This paper describes the method by which users can speed up ATLAS (Automatically Tuned Linear Algebra Software) for themselves, as well as contribute any such speedup to the ATLAS project.
ATLAS is an implementation of a new style of high performance software production/maintenance called Automated Empirical Optimization of Software (AEOS). In an AEOS-enabled library, many different ways of performing a given kernel operation are supplied, and timers are used to empirically determine which implementation is best for a given architectural platform. ATLAS uses two techniques for supplying different implementations of kernel operations: multiple implementation and code generation.
In code generation, a highly-parameterized program is written that can generate many different kernel implementations. The matrix multiply code generator is an example of this. The second method is multiple implementation, and this, as its name suggests, is simply supplying various hand-written implementations of the same kernel.

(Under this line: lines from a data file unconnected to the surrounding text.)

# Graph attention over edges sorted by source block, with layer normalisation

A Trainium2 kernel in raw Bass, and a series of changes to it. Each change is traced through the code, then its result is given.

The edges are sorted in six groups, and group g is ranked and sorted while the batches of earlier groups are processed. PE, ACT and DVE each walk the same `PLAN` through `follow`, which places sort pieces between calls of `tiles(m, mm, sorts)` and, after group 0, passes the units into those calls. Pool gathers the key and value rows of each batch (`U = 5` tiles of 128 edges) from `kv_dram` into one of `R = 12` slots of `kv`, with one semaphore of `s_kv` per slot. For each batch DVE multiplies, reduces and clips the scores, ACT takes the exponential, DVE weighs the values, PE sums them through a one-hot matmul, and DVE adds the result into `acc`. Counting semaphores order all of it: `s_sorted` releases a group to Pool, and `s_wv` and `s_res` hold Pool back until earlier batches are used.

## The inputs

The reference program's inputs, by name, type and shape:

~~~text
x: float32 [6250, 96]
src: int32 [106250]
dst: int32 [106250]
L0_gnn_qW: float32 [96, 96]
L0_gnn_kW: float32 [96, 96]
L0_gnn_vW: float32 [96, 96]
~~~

ATLAS provides a standard way for users to help with multiple implementation. ATLAS is designed such that several kernel routines supply performance for the entire library. The entire Level 3 BLAS may be speeded up by improving the one simple kernel, which we will refer to as gemmK, to distinguish it from a full GEMM routine. The Level 2 routines make similarly be sped up by providing GER and GEMV kernels (there are several of these, as discussed later). ATLAS has standard timers which can call user-programmed versions of these kernels, and automatically use them throughout the library when they are superior to the ATLAS-produced versions.
One thing to consider when getting started is to take the best ATLAS kernel found, and, for instance, add some prefetch instructions, and see if you can get noticeable improvements.